Which of the lines below contain the string "highest"? Pull each one out of the data.
Segment Start: SUPPLIED MATERIAL
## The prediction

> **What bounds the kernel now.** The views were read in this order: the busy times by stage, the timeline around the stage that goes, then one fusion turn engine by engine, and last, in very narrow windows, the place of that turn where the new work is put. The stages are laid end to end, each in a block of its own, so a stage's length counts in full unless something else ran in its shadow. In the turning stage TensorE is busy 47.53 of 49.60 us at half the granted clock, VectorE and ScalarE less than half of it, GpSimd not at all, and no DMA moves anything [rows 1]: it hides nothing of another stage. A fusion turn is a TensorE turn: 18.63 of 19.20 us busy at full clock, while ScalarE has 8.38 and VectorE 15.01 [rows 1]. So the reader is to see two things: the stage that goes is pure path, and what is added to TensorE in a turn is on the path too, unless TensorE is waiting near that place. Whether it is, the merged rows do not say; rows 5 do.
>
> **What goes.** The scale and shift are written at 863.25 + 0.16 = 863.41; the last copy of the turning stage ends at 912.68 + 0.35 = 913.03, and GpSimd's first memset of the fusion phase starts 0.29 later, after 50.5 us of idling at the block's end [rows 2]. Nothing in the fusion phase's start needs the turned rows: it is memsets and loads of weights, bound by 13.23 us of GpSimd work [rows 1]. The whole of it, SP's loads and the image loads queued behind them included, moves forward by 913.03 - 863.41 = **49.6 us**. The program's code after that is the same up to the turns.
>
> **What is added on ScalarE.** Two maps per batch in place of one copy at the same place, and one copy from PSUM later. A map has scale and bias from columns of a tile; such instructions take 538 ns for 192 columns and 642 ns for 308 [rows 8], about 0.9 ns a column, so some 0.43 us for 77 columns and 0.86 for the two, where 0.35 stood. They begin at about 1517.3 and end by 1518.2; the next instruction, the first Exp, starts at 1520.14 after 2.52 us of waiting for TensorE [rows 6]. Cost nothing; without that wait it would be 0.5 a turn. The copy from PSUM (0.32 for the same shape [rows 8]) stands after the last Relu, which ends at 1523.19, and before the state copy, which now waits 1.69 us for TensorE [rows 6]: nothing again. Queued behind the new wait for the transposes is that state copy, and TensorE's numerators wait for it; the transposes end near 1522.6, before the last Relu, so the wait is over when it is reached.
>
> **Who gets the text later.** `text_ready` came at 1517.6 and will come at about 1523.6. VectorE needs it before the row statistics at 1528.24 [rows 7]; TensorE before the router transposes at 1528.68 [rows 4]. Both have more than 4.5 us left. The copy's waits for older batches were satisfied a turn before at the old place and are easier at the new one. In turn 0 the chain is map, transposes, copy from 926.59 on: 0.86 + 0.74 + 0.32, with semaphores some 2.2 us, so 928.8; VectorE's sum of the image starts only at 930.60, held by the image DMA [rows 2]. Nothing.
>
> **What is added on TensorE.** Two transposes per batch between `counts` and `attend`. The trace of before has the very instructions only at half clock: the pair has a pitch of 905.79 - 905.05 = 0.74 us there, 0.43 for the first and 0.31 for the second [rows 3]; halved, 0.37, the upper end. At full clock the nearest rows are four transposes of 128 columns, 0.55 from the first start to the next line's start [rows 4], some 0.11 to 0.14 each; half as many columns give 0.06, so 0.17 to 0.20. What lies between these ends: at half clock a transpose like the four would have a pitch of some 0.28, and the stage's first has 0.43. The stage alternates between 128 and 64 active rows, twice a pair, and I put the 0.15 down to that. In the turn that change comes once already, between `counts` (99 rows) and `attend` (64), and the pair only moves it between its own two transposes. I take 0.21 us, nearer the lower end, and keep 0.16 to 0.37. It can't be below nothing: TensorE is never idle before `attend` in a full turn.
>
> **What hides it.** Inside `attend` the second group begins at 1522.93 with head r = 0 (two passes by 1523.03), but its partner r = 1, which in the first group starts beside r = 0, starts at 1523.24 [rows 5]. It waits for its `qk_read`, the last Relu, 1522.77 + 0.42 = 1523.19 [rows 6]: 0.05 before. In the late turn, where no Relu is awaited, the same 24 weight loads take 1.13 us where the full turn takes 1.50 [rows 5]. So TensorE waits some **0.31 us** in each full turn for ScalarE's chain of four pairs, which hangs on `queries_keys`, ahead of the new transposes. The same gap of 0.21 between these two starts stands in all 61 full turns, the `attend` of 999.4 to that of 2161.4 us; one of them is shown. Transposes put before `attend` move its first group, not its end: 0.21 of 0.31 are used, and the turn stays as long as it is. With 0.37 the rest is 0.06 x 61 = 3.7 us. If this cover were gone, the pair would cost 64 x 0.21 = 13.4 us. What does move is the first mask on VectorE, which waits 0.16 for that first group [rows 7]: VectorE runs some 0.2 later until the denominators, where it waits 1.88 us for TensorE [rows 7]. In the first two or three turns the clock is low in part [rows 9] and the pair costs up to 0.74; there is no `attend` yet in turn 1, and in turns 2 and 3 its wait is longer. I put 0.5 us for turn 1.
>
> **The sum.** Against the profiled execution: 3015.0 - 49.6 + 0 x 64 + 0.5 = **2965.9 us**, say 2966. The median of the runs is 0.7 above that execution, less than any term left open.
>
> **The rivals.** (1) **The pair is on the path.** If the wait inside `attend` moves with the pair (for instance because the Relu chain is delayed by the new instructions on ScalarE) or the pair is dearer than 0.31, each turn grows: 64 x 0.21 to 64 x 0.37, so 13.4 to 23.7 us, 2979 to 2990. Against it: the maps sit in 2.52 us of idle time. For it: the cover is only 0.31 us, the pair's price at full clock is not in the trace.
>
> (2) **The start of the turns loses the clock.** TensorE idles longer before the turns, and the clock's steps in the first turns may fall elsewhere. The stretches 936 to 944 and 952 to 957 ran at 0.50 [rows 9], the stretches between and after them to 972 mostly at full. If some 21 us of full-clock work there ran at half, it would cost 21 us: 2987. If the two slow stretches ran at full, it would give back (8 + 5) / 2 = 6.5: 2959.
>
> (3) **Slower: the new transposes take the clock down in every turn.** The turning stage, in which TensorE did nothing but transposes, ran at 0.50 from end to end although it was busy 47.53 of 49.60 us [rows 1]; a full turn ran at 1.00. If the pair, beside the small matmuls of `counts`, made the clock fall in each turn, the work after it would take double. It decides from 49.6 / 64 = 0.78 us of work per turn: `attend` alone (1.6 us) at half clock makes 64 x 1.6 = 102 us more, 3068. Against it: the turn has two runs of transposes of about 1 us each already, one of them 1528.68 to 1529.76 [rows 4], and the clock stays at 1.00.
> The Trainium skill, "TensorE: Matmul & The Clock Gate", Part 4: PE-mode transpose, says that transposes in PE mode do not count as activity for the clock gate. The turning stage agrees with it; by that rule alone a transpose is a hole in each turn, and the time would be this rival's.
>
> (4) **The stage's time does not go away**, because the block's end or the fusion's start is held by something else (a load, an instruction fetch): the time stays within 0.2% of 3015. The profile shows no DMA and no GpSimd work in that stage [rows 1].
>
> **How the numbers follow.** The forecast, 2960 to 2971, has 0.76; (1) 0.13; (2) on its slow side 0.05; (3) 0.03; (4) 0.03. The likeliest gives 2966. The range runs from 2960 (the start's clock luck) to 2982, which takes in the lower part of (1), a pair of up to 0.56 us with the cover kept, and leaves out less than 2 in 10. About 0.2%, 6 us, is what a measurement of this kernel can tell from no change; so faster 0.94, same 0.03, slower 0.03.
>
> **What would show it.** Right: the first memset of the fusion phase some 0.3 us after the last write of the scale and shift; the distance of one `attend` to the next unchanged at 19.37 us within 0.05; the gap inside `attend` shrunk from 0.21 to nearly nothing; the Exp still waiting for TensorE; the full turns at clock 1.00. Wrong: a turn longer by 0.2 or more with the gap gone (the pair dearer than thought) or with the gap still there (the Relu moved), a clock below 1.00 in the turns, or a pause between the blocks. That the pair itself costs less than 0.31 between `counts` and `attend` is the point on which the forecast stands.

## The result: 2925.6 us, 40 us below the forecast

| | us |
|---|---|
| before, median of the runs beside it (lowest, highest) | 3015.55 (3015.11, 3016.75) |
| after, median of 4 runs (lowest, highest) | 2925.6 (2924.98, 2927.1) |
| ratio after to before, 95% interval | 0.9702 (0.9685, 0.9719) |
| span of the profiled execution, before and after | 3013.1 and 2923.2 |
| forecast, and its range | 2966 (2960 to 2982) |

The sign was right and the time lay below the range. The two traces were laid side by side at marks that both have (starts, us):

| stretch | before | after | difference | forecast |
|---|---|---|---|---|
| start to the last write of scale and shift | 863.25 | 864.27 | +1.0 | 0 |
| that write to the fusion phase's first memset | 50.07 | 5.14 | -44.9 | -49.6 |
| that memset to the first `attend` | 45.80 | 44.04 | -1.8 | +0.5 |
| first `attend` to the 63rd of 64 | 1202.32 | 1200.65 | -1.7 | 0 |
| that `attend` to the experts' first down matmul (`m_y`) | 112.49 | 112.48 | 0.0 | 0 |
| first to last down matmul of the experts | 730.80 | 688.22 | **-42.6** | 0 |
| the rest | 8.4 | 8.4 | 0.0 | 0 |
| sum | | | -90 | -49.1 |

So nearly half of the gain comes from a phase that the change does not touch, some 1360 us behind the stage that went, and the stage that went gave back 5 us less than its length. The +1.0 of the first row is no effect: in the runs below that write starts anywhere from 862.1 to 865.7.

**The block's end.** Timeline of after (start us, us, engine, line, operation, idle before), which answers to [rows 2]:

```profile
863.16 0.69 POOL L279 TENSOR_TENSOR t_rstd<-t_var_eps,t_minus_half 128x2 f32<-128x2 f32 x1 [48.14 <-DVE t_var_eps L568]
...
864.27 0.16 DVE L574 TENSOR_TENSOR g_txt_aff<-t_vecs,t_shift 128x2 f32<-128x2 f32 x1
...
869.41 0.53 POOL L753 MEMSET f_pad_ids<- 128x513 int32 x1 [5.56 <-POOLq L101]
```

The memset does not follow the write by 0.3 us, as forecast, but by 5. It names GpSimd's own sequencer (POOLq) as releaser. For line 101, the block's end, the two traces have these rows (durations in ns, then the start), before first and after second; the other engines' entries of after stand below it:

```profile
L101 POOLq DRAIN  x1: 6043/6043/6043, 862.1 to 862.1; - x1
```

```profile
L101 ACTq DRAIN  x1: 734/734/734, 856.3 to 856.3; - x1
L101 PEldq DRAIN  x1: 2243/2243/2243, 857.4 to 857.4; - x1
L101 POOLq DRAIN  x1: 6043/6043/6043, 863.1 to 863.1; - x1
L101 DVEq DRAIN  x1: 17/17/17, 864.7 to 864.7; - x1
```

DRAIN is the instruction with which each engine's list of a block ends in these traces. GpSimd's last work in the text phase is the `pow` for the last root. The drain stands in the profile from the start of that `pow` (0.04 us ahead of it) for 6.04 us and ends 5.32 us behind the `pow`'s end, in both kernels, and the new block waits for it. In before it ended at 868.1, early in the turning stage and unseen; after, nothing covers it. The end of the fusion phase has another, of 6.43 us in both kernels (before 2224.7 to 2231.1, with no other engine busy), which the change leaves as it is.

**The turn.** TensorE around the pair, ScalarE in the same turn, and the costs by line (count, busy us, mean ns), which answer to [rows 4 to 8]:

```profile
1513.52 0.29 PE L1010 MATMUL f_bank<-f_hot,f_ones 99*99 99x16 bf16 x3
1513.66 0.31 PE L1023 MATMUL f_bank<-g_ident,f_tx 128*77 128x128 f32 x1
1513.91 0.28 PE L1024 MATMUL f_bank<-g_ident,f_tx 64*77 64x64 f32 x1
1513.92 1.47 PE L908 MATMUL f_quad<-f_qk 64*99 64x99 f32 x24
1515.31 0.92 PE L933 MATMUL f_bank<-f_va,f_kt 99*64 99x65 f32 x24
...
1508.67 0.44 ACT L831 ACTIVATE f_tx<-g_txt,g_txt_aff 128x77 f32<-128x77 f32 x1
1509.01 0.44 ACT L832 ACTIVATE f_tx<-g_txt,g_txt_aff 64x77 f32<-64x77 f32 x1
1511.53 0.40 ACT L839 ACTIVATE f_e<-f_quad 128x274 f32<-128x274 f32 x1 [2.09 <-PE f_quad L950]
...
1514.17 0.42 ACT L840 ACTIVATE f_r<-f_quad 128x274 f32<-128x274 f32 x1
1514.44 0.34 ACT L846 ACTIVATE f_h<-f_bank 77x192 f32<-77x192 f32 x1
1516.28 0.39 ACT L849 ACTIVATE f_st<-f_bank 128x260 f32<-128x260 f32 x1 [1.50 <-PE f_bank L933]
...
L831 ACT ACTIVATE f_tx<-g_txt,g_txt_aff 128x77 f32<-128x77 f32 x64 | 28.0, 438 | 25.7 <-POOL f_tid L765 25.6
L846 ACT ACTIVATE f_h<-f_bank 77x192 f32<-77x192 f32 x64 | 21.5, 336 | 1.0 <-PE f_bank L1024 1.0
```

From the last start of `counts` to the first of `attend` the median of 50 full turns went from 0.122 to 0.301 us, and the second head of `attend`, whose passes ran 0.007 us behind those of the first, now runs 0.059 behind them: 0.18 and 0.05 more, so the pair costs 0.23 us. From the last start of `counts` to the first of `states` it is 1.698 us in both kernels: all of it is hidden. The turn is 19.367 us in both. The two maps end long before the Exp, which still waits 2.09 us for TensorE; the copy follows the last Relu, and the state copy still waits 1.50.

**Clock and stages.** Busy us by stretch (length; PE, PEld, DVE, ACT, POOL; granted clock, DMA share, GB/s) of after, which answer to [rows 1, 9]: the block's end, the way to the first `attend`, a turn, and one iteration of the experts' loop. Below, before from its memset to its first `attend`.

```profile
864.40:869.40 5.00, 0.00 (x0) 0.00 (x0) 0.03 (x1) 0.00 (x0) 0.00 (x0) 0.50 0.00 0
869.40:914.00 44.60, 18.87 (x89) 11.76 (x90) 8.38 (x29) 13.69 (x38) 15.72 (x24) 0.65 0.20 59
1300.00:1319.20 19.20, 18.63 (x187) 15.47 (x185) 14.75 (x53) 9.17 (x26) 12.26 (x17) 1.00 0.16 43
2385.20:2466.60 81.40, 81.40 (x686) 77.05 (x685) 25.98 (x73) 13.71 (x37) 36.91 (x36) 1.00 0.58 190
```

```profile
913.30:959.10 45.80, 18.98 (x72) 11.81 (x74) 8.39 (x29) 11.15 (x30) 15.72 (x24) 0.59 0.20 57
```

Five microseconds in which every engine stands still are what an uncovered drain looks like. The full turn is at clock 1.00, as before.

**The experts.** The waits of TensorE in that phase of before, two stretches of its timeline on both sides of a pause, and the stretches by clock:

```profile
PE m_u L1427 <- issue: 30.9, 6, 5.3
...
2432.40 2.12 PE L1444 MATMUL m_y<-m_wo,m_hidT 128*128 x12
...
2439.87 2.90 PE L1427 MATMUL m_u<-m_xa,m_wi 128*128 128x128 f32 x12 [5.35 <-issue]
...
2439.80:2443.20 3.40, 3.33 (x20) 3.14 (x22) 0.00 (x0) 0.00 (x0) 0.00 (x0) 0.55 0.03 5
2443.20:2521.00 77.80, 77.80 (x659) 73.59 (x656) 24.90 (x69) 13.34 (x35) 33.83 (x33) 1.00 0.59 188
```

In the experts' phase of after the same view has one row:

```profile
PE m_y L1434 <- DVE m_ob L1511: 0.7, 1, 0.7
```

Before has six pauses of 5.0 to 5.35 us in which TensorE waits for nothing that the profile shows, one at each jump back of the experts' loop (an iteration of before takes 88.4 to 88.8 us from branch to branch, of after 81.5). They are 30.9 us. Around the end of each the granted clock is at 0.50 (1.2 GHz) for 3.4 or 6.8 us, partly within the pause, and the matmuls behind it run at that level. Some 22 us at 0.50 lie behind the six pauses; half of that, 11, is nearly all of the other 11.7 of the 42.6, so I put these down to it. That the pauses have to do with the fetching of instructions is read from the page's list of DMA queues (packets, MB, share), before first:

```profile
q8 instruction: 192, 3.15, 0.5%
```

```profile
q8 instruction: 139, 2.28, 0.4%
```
Segment End: SUPPLIED MATERIAL
> _ANSWER TO THIS PROBLEM_
| before, median of the runs beside it (lowest, highest) | 3015.55 (3015.11, 3016.75) |
| after, median of 4 runs (lowest, highest) | 2925.6 (2924.98, 2927.1) |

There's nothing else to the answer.